Tourist support refers to the less tangible infrastructure available to them. For example, how easy is it for a lost tourist to find their way or for a spontaneous visitor to discover what to see or do? Measuring this is impossible, though I can imagine various proxy measures. The best measure would be marketing or tourist budgets for different administrative regions, but this data is not available to the public.

My proxy variable is the length of the English Wikipedia article to capture the rough amount of information available. However, it is only collected per city since nobody is likely to search for the name of a German Landkreis.

Since the data is cross-sectional, other variables, such as flight costs or airport availability, are more complex to map to specific geographical locales. The number of restaurants or other amenities may reflect local taste and wealth rather than tourist spending, so I don’t include these numbers.

You can see my review here for an overview of the other variables.

Social Media and Over-Tourism

Thus far, I have used overnight stays per capita as the variable of interest in these tourism statistics. This variable presents a problem, as hotels may be built in response to tourist demand, thus creating an endogenous relationship with the number of hotels per capita value on the right-hand side. Here we are interested in expanding the model to focus on available tourist infrastructure. It makes sense to use overnight stays per hotel and focus on other infrastructure terms. 

The following two graphs show the relationship between Instagram posts per city tag and the two statistics for overnight stays. The relationship relating to the per capita statistic is very linear, and cities of all sizes sit on either side of the regression average. By contrast, higher Instagram posts per capita are associated with a higher burden on available infrastructure when we look at the relative tourist load on a city. This effect is also most substantial for larger cities.

The bubble size relates a city to its population.

The code for all of the graphs can be seen in my GitHub repository. I tried to optimize them as much as possible for mobile view, but some will be better seen in desktop mode.

The bubble size relates a city to the number of hotels that it has.

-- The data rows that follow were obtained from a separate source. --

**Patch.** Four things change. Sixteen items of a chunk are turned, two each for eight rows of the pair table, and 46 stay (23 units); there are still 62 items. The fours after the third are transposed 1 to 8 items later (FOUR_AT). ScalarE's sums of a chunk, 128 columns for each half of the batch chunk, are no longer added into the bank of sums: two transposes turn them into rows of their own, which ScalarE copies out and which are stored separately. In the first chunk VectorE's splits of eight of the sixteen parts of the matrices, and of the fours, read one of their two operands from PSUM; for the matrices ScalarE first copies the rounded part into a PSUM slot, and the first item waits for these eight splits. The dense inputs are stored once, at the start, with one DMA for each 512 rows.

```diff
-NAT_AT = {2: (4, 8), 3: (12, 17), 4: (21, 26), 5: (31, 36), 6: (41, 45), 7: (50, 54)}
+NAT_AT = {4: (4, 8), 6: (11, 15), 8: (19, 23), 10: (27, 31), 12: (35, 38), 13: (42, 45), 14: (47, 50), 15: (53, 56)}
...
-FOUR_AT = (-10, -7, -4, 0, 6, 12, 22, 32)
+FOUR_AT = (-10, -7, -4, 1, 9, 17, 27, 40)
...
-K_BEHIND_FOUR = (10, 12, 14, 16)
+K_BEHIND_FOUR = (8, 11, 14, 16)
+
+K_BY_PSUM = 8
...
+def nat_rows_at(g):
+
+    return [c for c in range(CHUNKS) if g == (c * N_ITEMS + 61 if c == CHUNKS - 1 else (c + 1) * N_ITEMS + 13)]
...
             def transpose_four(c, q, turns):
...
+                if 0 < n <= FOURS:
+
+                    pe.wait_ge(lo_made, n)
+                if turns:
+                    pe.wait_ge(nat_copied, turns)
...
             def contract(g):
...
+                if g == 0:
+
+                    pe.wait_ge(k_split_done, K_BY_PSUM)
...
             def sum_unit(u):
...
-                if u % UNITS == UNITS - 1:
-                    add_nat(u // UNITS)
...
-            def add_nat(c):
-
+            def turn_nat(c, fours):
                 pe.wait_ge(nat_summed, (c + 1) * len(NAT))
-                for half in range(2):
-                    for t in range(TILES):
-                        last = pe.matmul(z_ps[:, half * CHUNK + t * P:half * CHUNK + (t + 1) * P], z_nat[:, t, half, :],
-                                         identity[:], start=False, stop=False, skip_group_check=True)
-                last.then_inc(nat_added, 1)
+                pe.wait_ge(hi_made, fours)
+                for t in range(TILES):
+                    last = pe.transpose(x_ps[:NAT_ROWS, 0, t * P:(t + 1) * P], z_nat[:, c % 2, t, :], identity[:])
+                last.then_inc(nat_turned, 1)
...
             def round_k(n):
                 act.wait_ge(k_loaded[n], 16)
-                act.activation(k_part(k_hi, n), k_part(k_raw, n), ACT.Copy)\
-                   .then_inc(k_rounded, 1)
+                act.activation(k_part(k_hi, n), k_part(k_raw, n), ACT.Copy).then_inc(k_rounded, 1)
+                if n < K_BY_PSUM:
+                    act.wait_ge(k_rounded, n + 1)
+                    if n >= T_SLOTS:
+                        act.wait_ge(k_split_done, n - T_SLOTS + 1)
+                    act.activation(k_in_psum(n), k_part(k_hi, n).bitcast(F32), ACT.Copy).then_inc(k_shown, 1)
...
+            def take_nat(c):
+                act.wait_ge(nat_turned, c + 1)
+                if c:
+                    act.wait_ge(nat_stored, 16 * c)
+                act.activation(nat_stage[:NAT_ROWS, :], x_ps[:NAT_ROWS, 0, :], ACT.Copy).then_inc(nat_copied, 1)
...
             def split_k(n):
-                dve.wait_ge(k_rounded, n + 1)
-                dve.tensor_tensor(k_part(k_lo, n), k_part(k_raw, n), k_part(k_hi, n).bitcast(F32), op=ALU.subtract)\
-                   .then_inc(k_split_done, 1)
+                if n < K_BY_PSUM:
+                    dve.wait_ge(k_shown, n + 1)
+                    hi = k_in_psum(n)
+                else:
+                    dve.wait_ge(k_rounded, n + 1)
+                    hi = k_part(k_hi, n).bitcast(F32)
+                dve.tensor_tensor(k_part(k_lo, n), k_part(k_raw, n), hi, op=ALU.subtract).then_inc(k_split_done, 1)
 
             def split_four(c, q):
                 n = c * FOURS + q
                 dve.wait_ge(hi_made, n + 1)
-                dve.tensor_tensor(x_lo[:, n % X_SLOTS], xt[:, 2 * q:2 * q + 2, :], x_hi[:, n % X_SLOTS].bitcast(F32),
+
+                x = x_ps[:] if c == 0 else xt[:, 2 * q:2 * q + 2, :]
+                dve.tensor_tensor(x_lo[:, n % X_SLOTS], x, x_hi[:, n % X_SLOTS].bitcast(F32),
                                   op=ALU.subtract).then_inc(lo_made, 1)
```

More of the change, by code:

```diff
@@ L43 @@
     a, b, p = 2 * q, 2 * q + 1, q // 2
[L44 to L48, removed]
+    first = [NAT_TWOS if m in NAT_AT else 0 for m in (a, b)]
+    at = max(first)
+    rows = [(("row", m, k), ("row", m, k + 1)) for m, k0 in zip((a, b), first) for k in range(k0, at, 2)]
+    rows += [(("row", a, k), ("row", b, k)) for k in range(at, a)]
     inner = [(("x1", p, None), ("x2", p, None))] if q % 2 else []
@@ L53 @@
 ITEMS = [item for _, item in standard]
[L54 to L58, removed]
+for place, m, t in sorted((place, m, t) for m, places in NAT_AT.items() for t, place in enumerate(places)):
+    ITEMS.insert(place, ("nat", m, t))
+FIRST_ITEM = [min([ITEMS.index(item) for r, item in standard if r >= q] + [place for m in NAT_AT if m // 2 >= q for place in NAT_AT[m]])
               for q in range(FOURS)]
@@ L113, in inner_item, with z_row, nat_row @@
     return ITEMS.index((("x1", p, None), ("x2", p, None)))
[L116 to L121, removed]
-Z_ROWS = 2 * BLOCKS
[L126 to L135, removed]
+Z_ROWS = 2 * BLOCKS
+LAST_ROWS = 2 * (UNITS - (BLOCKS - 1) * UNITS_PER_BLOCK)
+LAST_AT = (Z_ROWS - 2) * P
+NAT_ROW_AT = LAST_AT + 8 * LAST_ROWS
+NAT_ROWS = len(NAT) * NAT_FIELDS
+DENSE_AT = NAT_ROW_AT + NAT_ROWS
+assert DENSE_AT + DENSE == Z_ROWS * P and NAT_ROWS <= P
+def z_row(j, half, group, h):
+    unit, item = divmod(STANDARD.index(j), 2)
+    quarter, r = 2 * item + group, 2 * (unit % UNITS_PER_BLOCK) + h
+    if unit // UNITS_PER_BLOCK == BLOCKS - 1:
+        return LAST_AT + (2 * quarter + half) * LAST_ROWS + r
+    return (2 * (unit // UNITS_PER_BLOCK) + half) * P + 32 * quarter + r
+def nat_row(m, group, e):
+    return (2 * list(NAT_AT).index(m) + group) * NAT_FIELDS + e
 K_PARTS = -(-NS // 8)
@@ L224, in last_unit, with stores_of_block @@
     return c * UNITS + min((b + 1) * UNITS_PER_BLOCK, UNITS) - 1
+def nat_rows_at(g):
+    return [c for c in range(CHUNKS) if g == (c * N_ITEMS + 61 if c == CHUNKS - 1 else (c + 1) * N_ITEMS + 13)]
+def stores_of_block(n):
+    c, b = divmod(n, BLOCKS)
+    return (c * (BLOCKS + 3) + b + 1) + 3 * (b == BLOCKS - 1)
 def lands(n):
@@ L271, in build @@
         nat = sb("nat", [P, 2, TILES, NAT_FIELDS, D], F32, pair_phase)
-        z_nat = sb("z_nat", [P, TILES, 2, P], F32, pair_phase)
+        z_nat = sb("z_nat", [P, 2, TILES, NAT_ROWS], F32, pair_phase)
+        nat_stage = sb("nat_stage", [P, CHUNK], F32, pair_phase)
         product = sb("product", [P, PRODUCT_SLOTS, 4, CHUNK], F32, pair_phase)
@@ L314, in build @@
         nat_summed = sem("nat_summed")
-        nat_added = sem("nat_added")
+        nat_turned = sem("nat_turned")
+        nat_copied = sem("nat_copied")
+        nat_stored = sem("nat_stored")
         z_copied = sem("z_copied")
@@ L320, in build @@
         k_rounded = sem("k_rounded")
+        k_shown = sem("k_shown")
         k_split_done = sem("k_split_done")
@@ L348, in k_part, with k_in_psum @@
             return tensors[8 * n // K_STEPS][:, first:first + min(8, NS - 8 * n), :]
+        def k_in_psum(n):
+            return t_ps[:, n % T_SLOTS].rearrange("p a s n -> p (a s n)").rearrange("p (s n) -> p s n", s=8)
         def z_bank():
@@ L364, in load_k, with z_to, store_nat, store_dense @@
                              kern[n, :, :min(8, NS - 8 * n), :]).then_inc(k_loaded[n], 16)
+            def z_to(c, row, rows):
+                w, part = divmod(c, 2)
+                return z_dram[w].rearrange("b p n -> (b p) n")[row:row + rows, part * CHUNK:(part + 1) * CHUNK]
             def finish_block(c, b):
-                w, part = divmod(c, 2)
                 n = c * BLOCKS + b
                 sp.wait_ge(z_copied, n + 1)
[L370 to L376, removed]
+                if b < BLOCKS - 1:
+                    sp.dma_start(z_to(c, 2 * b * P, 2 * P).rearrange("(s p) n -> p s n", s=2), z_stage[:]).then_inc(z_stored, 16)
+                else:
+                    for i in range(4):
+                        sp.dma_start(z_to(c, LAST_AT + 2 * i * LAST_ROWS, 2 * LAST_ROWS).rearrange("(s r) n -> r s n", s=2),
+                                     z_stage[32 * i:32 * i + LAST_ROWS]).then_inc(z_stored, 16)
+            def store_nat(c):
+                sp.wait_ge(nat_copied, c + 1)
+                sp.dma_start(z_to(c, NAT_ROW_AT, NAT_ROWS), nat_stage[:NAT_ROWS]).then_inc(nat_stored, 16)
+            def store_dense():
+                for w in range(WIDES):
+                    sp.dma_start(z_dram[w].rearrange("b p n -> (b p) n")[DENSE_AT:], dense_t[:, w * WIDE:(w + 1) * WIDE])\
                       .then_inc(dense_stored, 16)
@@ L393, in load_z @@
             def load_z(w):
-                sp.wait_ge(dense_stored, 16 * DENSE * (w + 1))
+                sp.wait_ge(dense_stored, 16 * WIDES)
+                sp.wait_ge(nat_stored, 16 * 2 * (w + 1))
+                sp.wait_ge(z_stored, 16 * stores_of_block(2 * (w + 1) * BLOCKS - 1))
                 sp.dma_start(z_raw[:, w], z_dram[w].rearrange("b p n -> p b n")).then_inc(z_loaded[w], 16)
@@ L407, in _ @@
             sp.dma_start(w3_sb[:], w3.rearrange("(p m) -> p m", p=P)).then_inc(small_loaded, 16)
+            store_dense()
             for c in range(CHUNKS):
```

The implication is that as social media engagement increases for a city, it becomes a self-fulfilling prophecy attracting more tourists than we would otherwise expect. The challenge now will be to expand this model to the rest of the country, where we lack meaningful statistics for social media posts.

Momentum and Over-Tourism

To try and proxy social media hype, I took the one, and five-year change in tourist overnight stays before 2019, which is the year we focus our analysis here. This allows me to extend this infrastructure analysis to the rest of Germany’s administrative counties. The following graphs demonstrate the relationships between short and long-term momentum on both per capita and per hotel overnight stays.

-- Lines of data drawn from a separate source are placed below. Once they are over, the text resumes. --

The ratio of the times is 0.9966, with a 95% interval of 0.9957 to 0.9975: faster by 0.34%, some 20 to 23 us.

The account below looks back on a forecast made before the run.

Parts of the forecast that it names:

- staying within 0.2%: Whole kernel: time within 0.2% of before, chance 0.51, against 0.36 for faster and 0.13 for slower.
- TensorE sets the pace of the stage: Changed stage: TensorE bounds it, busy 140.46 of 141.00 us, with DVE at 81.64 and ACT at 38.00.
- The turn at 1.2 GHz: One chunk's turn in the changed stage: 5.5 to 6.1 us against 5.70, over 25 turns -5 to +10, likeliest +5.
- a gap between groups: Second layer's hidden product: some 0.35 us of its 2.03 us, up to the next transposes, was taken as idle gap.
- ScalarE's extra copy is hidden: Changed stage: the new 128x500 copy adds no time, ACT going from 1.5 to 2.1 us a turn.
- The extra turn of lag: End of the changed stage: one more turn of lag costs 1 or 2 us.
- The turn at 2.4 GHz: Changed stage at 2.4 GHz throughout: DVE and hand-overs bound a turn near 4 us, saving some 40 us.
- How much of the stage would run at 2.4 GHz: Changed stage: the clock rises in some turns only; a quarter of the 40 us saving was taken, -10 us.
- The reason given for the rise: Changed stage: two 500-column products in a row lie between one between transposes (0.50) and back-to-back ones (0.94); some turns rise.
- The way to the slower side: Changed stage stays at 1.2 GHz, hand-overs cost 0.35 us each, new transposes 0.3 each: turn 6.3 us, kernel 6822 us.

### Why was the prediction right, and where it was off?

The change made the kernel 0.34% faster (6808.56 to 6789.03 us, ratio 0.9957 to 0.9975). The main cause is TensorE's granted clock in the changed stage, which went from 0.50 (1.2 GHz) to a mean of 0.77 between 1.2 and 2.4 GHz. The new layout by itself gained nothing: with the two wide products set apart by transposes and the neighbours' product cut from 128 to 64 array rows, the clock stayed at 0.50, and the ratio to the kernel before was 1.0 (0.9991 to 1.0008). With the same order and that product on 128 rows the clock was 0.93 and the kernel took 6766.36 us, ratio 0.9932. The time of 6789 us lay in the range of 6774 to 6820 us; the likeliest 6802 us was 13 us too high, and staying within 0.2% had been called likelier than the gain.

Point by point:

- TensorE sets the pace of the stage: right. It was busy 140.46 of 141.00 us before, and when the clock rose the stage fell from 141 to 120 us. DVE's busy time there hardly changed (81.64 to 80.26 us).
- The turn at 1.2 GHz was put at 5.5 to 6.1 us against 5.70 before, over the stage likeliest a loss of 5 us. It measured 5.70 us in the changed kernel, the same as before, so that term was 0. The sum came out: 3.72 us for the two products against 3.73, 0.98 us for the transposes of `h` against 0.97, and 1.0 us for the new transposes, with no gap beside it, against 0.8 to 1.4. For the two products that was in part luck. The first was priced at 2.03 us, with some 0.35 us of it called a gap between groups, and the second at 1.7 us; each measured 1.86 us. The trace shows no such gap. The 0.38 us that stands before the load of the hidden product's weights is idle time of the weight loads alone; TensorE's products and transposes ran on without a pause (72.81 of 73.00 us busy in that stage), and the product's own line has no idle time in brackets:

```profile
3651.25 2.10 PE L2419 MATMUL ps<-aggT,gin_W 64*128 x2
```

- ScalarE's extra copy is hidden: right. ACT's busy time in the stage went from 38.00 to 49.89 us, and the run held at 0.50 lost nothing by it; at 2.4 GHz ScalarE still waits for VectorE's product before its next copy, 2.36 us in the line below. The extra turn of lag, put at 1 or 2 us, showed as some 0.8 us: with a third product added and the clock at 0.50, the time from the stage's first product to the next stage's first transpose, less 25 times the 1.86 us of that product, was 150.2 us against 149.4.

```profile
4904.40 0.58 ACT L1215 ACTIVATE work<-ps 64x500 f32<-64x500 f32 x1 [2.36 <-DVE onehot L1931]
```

The differences between the per capita and per hotel statistics reflect similar trends from city-only statistics. The reason is much simpler, though: it’s easier to scale up tourist flows than build new hotels. So, we expect destinations with the rapid growth of their tourist market to have their infrastructure utilized more than expected. The heteroskedasticity displayed by the larger cities is an interesting note. It seems that scale exerts a separate impact from simple tourist momentum.

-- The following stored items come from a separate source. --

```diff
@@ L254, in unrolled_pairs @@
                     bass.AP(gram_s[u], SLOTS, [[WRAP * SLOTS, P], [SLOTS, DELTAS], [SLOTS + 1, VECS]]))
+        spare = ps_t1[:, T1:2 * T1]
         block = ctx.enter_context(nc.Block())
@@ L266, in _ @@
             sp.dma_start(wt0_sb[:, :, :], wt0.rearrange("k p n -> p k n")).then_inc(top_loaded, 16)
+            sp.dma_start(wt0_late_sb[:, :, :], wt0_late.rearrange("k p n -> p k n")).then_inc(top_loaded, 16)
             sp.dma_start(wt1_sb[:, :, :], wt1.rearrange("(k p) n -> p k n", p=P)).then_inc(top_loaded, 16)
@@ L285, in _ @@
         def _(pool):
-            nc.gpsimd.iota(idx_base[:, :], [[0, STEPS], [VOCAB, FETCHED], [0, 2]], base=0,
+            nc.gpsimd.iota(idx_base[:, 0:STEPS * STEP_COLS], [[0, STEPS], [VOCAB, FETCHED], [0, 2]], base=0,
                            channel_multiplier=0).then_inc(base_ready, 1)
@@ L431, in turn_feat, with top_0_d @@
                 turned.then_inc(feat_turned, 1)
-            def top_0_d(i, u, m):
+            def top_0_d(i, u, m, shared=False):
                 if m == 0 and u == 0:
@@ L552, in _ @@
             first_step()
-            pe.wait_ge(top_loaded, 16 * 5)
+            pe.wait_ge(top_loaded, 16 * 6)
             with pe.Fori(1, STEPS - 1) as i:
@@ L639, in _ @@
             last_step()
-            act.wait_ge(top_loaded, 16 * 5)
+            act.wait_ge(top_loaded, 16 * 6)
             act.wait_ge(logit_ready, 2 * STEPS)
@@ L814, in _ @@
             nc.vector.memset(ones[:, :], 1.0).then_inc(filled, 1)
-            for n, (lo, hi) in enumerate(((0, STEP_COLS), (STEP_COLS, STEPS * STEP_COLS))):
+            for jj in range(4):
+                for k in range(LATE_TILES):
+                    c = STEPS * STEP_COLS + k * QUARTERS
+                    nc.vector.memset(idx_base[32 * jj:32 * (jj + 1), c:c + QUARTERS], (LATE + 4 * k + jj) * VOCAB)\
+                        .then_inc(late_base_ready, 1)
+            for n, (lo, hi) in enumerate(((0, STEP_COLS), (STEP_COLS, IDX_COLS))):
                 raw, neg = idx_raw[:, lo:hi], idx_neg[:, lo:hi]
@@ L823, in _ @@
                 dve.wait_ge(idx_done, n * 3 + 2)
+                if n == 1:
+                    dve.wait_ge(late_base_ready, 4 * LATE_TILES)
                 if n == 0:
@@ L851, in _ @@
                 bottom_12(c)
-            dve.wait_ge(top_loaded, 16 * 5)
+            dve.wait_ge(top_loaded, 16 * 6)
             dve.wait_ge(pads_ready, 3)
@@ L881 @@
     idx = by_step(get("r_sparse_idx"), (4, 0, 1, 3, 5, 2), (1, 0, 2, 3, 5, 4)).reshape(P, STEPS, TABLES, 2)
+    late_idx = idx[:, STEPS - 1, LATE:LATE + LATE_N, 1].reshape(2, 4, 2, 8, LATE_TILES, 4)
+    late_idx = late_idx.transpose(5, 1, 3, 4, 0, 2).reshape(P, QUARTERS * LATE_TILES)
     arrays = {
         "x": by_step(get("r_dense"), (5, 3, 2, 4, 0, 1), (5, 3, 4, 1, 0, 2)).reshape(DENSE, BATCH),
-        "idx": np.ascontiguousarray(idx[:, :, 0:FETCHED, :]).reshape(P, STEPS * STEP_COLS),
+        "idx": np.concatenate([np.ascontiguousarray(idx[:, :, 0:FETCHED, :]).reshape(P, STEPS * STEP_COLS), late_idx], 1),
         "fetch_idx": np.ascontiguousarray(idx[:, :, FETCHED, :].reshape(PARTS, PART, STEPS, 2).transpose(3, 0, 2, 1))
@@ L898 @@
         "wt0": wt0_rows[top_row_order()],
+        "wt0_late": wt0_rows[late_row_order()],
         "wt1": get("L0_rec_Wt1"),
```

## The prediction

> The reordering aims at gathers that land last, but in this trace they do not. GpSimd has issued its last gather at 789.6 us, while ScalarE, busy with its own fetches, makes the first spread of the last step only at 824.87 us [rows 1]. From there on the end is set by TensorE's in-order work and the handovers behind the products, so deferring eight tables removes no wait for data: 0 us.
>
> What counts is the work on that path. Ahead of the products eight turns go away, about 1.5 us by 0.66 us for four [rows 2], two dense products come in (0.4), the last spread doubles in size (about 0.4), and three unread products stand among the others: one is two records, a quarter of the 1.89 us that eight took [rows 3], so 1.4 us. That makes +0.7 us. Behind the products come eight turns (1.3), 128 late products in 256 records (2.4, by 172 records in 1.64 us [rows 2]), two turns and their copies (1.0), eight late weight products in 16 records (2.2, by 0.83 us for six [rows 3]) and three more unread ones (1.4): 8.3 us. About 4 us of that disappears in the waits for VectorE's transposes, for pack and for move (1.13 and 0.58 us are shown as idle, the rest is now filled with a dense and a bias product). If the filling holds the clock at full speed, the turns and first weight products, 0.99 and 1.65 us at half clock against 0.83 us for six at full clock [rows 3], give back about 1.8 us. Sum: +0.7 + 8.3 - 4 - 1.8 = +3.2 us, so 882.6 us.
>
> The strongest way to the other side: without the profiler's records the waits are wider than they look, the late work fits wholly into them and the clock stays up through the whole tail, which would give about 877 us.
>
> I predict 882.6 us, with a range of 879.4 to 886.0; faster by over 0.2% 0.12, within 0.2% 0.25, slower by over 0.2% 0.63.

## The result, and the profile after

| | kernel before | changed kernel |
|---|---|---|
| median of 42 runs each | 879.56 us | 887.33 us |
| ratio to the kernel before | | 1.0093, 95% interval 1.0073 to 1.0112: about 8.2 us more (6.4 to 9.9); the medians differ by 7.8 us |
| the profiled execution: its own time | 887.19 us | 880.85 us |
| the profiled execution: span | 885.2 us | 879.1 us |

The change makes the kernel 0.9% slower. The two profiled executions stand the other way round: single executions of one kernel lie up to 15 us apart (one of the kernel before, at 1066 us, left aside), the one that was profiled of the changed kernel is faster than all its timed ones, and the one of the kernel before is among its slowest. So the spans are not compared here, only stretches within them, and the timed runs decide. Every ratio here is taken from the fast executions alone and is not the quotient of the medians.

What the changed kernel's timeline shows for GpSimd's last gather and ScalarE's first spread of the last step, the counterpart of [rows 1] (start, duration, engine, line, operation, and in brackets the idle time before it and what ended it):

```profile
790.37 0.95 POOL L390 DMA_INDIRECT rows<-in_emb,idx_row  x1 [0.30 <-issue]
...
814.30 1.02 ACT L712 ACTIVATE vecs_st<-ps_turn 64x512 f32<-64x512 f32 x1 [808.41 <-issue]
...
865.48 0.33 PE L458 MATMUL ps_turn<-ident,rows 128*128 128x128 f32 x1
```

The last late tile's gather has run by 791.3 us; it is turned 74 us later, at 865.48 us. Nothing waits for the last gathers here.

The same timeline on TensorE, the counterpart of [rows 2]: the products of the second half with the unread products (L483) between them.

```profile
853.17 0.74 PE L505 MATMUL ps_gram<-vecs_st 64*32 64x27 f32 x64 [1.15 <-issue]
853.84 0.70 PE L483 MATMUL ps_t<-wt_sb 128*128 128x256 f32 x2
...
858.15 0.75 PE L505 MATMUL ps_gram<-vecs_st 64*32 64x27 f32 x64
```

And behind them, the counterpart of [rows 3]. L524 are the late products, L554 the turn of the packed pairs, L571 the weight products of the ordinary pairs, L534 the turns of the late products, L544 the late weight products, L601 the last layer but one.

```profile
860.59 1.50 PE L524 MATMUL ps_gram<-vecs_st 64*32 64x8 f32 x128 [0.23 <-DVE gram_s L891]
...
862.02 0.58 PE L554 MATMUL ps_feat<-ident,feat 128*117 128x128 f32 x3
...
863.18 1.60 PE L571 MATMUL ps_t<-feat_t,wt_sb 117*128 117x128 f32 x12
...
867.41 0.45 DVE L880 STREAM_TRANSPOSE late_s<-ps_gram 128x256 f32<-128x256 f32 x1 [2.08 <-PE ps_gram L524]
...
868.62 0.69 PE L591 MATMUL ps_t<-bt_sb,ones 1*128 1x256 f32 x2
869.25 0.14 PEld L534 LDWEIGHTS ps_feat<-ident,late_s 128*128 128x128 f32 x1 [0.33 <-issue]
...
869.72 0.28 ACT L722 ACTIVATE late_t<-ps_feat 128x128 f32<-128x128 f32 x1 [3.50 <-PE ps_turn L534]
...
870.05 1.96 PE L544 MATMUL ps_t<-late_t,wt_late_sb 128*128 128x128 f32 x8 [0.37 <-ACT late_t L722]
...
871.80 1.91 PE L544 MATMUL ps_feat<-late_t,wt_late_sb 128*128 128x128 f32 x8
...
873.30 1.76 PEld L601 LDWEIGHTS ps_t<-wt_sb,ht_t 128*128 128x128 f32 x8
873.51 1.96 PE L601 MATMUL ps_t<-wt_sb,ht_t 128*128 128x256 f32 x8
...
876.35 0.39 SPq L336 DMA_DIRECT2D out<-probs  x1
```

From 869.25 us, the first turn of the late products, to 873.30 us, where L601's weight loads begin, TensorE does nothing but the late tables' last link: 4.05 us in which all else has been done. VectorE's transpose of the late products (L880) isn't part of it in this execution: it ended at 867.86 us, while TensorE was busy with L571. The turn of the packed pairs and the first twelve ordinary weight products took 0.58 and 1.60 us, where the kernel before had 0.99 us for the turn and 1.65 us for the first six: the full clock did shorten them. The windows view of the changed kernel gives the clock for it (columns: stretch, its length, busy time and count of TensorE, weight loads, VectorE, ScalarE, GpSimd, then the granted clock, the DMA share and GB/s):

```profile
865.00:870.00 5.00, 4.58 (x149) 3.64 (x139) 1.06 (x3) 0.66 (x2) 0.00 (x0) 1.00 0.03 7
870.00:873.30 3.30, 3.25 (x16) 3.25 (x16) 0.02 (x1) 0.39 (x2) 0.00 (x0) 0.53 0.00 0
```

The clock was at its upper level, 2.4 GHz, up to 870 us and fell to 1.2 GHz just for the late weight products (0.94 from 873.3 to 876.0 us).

Overnights hotel is also significantly correlated with the other available statistics measuring tourist infrastructure. The relationship to railroad mileage is remarkably different from the per capita statistic. This is a statistical glitch because dense urban centers do not have railroads measured in official statistics.

Modeling Tourist Infrastructure

When we look at the first of the simple OLS models using the city dataset, we see overall that the model has less explanatory power than desired, with only 50% of the variance captured by our variable space. Notably, though, the length of the Wikipedia article is a powerful predictor for overnight stays, even after controlling for size and GDP. Likewise, this holds for foreign tourists as well, though, for foreigners, momentum is a much more important driver for overnight stays.

The differences in demand drivers for domestic and foreign tourists are evident here. While domestic tourism numbers are difficult to disentangle from non-tourist travel (the significance of the coast for domestic tourists represents leisure travel rather than tourism), we can see that they are less driven by hype than by foreign tourists.

The evidence suggests that foreign tourists prefer well-known destinations that have been hyped up in the media. In other words, for foreign tourists, the conspicuous consumption of tourism goods is driven by the need for a high social return from their audience. High social return requires that the destination be easily recognizable and deemed desirable from an Instagram post and that the destination be reachable without excessive effort. Desireabily appears to be driven less by intrinsic characteristics of a city, e.g. historical monuments, and more by general familiarity and association. From this simple model, though, I can’t draw any real conclusions about the nature of this relationship.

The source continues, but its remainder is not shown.